Task item: Return exactly those lines of the material below that fall between the line holding "wraps the loop" and the line holding "3. Do the registers", inclusive.
(Beginning of Supplied data)
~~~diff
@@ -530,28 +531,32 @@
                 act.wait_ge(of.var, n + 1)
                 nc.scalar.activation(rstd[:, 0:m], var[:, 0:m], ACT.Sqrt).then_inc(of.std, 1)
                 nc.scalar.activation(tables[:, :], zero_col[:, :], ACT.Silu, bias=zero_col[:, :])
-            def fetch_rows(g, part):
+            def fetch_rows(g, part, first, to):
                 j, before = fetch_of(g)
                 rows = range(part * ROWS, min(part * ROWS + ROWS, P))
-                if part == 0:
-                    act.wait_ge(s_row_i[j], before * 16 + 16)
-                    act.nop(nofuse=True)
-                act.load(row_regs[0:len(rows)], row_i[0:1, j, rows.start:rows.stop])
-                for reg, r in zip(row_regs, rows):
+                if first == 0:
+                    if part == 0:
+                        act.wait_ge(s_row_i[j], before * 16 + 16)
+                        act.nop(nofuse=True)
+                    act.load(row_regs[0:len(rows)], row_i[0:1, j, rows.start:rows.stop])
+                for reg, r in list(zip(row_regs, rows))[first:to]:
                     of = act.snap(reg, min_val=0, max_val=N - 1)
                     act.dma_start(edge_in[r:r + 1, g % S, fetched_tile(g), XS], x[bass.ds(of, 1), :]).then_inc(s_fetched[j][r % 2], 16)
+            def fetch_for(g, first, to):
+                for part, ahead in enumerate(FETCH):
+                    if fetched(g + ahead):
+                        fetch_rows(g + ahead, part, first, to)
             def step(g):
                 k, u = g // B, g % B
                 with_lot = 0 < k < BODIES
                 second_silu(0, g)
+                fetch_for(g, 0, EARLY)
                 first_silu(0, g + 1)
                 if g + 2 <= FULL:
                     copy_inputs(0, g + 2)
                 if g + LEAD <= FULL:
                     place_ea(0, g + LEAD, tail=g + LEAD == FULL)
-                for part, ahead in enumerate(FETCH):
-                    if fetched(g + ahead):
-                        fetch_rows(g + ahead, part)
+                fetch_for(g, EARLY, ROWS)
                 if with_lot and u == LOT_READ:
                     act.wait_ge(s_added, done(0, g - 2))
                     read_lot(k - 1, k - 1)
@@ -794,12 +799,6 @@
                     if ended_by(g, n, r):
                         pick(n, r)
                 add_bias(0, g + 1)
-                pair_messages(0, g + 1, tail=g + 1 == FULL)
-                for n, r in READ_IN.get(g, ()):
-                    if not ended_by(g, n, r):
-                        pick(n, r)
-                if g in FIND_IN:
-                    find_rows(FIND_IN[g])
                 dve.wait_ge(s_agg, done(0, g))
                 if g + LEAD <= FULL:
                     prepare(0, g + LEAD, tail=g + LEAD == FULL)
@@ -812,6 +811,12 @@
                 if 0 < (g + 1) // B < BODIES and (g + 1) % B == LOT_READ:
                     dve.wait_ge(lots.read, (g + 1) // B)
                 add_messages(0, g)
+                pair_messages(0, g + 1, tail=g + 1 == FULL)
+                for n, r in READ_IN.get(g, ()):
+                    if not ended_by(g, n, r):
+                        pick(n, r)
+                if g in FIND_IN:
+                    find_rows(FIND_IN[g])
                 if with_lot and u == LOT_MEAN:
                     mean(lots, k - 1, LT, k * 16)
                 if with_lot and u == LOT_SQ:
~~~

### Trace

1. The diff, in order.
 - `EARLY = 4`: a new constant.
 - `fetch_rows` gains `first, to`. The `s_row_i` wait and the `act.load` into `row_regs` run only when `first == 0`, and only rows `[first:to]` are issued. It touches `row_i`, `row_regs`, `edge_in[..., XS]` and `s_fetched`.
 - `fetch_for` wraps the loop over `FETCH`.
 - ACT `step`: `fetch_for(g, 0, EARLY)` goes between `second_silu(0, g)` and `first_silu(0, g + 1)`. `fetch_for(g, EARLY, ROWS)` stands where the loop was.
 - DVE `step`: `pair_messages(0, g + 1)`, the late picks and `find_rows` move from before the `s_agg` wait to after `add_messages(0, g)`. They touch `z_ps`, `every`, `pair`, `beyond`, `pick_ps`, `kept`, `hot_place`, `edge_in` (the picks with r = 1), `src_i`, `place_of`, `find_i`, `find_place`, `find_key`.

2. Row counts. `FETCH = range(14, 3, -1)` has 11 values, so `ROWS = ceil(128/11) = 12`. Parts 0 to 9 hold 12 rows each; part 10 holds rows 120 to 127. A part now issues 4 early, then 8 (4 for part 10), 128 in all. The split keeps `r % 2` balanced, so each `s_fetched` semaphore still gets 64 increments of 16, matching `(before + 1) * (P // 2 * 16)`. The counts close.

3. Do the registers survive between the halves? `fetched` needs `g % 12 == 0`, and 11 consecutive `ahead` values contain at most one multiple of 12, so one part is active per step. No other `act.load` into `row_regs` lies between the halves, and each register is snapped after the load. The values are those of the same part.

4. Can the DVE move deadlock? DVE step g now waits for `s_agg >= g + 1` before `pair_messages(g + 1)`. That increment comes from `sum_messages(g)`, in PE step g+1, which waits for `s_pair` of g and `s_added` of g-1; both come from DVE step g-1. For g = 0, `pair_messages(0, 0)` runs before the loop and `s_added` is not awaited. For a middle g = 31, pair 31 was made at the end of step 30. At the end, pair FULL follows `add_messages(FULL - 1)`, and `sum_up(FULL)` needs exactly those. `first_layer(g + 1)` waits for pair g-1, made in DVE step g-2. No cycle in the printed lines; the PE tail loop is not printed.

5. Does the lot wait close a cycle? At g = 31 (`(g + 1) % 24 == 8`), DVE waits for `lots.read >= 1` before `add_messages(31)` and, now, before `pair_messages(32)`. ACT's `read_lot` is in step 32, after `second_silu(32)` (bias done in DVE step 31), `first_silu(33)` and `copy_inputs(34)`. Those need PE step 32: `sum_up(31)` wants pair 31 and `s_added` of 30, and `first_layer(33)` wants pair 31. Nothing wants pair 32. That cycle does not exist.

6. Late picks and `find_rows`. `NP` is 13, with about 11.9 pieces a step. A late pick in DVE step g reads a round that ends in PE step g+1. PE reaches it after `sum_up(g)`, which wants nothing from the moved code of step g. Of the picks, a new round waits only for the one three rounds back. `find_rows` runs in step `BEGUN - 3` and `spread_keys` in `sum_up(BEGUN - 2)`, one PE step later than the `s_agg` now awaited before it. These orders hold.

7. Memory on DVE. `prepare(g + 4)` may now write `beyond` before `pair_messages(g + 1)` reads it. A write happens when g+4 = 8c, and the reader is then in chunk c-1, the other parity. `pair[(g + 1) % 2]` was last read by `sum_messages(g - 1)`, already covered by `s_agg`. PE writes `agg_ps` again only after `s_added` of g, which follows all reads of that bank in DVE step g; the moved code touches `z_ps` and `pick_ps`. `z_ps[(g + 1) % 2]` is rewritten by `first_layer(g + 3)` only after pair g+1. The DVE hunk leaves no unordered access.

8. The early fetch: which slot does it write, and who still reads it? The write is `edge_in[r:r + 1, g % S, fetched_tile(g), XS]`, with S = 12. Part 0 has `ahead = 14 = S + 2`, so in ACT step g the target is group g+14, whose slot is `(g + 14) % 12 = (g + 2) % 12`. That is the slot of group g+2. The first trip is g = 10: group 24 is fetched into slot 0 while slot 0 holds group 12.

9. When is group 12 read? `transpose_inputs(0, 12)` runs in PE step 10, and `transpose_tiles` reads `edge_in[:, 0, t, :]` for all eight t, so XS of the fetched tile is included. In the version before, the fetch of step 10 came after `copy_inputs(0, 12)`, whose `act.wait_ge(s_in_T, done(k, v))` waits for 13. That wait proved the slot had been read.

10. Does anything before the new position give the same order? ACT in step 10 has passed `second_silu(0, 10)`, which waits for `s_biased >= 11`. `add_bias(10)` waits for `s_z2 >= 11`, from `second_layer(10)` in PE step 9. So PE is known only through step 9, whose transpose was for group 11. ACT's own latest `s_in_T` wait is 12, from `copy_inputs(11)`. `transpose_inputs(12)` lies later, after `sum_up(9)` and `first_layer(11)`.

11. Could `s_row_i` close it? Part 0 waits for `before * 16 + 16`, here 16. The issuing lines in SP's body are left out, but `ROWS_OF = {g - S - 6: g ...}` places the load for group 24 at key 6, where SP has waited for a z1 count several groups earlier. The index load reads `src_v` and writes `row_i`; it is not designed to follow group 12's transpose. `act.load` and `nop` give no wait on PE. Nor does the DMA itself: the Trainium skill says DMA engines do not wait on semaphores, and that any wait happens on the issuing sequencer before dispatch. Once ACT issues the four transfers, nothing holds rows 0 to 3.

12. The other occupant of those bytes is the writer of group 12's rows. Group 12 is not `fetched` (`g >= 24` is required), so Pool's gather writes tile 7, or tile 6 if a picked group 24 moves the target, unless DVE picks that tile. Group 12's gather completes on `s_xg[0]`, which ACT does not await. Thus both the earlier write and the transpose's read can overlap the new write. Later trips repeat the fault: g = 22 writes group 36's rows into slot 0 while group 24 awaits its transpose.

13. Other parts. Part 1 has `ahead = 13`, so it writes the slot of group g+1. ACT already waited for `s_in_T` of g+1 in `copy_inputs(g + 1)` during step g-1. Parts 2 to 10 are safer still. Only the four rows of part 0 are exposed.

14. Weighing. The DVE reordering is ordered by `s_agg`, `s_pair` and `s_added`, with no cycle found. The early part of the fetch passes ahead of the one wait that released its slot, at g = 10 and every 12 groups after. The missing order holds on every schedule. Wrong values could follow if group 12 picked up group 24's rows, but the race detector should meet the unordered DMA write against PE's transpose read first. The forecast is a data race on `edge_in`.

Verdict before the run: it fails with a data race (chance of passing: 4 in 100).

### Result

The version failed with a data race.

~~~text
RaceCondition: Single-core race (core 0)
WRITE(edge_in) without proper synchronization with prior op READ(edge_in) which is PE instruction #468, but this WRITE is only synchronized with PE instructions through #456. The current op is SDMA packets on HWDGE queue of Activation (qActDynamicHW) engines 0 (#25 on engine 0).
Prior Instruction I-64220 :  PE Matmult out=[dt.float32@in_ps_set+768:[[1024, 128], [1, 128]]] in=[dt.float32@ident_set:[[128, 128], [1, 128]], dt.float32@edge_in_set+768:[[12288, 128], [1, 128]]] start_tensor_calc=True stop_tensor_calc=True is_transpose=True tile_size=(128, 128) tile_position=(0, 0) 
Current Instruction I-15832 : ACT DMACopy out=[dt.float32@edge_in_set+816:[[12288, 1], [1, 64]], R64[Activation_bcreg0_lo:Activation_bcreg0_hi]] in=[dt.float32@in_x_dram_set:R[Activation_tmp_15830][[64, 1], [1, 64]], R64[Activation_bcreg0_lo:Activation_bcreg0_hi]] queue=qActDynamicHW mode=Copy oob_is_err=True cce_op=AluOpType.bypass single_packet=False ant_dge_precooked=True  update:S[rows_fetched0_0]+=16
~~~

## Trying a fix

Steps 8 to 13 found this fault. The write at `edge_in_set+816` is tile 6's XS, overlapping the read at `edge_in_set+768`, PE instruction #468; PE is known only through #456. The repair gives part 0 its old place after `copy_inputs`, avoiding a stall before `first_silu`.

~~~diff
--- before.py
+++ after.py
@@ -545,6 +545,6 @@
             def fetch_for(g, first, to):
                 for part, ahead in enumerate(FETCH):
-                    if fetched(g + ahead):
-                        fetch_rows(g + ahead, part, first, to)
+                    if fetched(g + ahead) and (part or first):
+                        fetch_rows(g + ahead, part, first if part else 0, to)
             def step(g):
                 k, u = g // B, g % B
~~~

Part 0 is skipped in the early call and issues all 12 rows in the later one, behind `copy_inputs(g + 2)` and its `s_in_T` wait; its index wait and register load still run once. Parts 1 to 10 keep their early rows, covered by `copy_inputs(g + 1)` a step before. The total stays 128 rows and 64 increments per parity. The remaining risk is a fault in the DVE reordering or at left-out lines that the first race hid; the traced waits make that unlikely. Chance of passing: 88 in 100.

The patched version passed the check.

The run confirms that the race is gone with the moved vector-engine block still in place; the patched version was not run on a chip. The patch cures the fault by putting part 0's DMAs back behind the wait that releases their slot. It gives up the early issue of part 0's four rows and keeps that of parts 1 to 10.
(End of Supplied data)
Solution to the exercise:
 - `fetch_for` wraps the loop over `FETCH`.
 - ACT `step`: `fetch_for(g, 0, EARLY)` goes between `second_silu(0, g)` and `first_silu(0, g + 1)`. `fetch_for(g, EARLY, ROWS)` stands where the loop was.
 - DVE `step`: `pair_messages(0, g + 1)`, the late picks and `find_rows` move from before the `s_agg` wait to after `add_messages(0, g)`. They touch `z_ps`, `every`, `pair`, `beyond`, `pick_ps`, `kept`, `hot_place`, `edge_in` (the picks with r = 1), `src_i`, `place_of`, `find_i`, `find_place`, `find_key`.

2. Row counts. `FETCH = range(14, 3, -1)` has 11 values, so `ROWS = ceil(128/11) = 12`. Parts 0 to 9 hold 12 rows each; part 10 holds rows 120 to 127. A part now issues 4 early, then 8 (4 for part 10), 128 in all. The split keeps `r % 2` balanced, so each `s_fetched` semaphore still gets 64 increments of 16, matching `(before + 1) * (P // 2 * 16)`. The counts close.

3. Do the registers survive between the halves? `fetched` needs `g % 12 == 0`, and 11 consecutive `ahead` values contain at most one multiple of 12, so one part is active per step. No other `act.load` into `row_regs` lies between the halves, and each register is snapped after the load. The values are those of the same part.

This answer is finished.